In his oft cited Attitudes
Toward History, Kenneth Burke challenges critics to hold themselves to
highest of standards. Regardless
of subject, “criticism,” he writes, “best be comic.”
Comic criticism requires an attitude of humility,
sensitivity to irony and complexity, and, most of all, a commitment to finding
fools where others see villains.
The comic critic fundamentally seeks to humanize his or her subject so that we might correct it, rather
than eliminate it. This challenge,
at times, can be quite difficult.
Nowhere is this charge to stay comic more tested, at least
for this critic, than when considering political discourse and campaign
rhetoric. Especially, when that
rhetoric is “from the other side” of the political divide.[1] Uncle Kenny (Burke) urges me to listen
carefully to Ted Cruz and his rabid supporters judge them as fools. For the Burkean critic, Cruz is a
misguided, mistaken fool. Not a
villain, not a populist thug, not an opportunistic hate-monger, a fool.
This. Is. Hard.
But it get’s harder.
See, I probably don’t really have to take Ted Cruz too seriously. He’ll never win anyway (though, even he
probably thinks of himself as running for VP). The Trumpster, on the other hand, really tries my comic
patience. Donald Trump, by most
polling data, is the favorite for the GOP nomination. I can laugh at Ted Cruz and, in some contexts, I can laugh at Donald Trump.
But the prospect of a Trump presidency is a little hard to stomach.
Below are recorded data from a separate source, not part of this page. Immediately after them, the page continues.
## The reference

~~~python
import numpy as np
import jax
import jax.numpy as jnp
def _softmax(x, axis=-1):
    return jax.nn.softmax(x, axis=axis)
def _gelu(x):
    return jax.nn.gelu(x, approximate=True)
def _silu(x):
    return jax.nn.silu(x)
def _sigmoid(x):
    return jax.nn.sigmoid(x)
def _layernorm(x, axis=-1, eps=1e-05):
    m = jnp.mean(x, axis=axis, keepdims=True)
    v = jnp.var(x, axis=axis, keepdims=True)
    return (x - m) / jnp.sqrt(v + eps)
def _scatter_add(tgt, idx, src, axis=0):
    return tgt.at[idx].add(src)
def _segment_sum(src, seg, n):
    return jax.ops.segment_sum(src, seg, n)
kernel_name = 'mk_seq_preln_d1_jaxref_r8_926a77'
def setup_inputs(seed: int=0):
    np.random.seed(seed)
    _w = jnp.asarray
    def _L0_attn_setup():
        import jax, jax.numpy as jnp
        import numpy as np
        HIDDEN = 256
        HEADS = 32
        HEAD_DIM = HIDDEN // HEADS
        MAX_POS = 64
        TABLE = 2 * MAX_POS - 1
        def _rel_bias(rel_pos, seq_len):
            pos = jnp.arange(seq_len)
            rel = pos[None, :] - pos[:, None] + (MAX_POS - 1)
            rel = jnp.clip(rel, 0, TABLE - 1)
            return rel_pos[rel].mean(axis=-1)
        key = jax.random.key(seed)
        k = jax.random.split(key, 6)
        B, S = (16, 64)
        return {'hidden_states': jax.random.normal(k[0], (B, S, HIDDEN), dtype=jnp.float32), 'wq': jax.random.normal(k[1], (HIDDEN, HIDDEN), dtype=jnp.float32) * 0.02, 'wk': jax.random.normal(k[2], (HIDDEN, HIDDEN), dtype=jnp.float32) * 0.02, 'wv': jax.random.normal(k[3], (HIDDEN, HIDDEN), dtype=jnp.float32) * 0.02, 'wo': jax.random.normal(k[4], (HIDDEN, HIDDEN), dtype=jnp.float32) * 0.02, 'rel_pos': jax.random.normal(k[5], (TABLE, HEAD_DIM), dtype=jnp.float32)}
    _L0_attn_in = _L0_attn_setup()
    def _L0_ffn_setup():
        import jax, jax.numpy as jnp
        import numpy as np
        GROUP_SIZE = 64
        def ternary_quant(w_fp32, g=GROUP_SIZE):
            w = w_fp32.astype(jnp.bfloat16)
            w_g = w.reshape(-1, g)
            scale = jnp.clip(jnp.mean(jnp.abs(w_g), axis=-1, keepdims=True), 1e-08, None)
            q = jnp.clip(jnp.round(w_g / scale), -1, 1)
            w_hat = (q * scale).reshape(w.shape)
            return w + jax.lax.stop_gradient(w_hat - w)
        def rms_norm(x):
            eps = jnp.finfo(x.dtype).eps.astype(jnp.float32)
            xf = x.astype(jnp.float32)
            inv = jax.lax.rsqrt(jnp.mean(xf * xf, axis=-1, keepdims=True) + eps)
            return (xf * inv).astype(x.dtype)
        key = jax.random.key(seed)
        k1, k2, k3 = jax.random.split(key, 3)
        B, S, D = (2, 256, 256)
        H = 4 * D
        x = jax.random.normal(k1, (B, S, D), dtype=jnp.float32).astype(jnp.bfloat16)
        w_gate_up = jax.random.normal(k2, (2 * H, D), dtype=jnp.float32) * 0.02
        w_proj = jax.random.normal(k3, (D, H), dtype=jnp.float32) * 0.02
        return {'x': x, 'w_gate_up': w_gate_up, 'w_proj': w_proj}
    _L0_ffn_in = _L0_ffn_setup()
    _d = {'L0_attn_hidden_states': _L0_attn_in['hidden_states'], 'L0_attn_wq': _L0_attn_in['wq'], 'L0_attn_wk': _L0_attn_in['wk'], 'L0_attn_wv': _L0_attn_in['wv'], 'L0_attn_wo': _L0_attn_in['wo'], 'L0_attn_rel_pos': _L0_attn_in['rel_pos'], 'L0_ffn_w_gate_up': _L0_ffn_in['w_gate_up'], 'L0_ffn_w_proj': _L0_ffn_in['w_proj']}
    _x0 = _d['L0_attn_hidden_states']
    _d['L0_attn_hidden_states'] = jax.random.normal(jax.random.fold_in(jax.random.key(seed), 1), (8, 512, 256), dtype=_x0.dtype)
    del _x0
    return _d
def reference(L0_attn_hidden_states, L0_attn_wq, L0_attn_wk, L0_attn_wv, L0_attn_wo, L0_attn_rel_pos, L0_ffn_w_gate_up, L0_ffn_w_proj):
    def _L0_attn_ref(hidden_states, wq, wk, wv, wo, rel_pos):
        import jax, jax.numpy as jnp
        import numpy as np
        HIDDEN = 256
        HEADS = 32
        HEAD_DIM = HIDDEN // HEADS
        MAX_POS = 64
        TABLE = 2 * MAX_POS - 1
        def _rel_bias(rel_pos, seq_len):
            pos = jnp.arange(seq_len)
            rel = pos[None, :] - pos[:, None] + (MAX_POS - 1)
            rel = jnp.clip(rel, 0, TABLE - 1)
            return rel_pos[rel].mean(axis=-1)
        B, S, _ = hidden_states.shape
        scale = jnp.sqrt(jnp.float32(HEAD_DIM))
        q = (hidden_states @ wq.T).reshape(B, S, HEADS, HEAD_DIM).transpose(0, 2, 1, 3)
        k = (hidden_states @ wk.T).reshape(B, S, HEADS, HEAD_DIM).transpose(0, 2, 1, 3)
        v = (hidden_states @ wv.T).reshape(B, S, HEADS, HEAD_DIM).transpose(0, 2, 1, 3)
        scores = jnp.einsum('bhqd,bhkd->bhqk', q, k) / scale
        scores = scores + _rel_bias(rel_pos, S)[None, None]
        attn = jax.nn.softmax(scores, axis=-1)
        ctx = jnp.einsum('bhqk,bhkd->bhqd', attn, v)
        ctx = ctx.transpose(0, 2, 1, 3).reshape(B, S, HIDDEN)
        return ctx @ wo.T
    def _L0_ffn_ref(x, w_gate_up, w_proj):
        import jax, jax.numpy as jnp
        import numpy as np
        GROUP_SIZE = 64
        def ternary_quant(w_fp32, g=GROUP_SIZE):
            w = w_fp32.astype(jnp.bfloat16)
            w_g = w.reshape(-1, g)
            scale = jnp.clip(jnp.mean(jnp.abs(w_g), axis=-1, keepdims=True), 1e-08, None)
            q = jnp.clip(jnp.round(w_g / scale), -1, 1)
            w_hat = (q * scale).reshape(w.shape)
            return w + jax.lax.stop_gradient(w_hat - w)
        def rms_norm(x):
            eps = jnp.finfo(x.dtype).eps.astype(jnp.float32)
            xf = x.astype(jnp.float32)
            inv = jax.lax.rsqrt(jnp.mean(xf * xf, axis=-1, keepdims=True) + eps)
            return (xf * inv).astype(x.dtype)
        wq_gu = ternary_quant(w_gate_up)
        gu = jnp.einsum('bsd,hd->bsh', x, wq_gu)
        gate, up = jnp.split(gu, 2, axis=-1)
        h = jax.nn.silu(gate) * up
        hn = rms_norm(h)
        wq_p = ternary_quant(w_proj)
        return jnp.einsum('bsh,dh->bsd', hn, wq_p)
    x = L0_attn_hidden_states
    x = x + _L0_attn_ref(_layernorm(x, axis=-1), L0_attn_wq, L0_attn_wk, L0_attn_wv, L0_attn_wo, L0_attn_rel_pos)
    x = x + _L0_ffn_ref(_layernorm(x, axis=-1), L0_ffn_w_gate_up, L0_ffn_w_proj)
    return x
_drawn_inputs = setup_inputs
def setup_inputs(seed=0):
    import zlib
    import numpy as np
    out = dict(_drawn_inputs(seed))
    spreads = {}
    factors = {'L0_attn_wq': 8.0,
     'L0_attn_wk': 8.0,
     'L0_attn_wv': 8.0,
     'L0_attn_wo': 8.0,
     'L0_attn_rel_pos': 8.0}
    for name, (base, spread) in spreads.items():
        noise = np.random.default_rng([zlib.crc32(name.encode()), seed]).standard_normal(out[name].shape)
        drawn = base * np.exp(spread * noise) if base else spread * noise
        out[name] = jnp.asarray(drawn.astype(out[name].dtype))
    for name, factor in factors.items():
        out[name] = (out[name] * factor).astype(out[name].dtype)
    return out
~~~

Trump fails most criteria for candidate viability, but his money,
fundraising network, and the groundswell of popular support generated by his
vitriol and bigotry just might dwarf the fact that he doesn’t “look
presidential” or “know anything about foreign or domestic policy.” By most measures, Trump is a terrible
candidate, but that doesn’t seem to matter this early in the primary campaign.
What I find interesting about all of this, though, is that
my trouble with Trump is that he’s hard to take seriously and it is precisely that fact that makes him hard to understand
comically as any good Burkean critic
should. His persona—a strange
blend of narcissism, used-car salesman, reality TV host, and spray tan—is such
an exaggeration of humanity that I’m not sure who he really is (or if, he really
is…). And yet, I can’t seem to
laugh at him—even when he’s on Saturday
Night Live (see above, if only for the moment where Larry David calls him a racist and Trump doesn't deny it) or when he makes his GOP opponents look like
idiots during a debate. I just can’t find it in
myself to think of Trump as a fool.
The fool exists to be corrected for the betterment of
society. When Trump suggests, as
he did on the Late Show with Stephen
Colbert (see below), that he has “no apologies” for anyone he’s wronged or
anything he’s done, it becomes evident that he is not interested in
correction. Trump is ridiculous,
to be sure, and he wears the fool’s cap (or whatever that thing on his head
is), but he is no fool.
At the same time, however, his hyperbolic persona makes him
hard to see as a hero or a villain—Burke’s tragic foil to the comic fool. He isn’t easily distilled into the good
bin or the evil bin. Even as a person on the opposite side
of the political divide, he doesn’t read as a threat, because I just can’t take
him seriously. I struggle to
believe, for even just a minute, that he could actually be president. If he’s a villain, he’s just not that
scary. I feel like if I just don’t
pay attention that he’ll eventually just go away. Even though the reality of the matter is that he has already
made the shortlist for the conversation next November and shows no signs of
backing down—or apologizing—anytime soon.
I’m not sure what all this means. It is, however, an uncomfortable position for the comic
critic. I can’t seem to think of
Trump as a fool or a villain. I
can’t get my head around it.
Maybe, that’s because he’s neither. Even if you hate him, and plenty of
folks do, he’s not serious enough—not really—to take comically and if he can’t be a fool, he can’t be
a villain. He’s a curious mix of
equal parts terror and ridiculousness.
For this comic critic, Donald Trump is no fool. He’s a clown.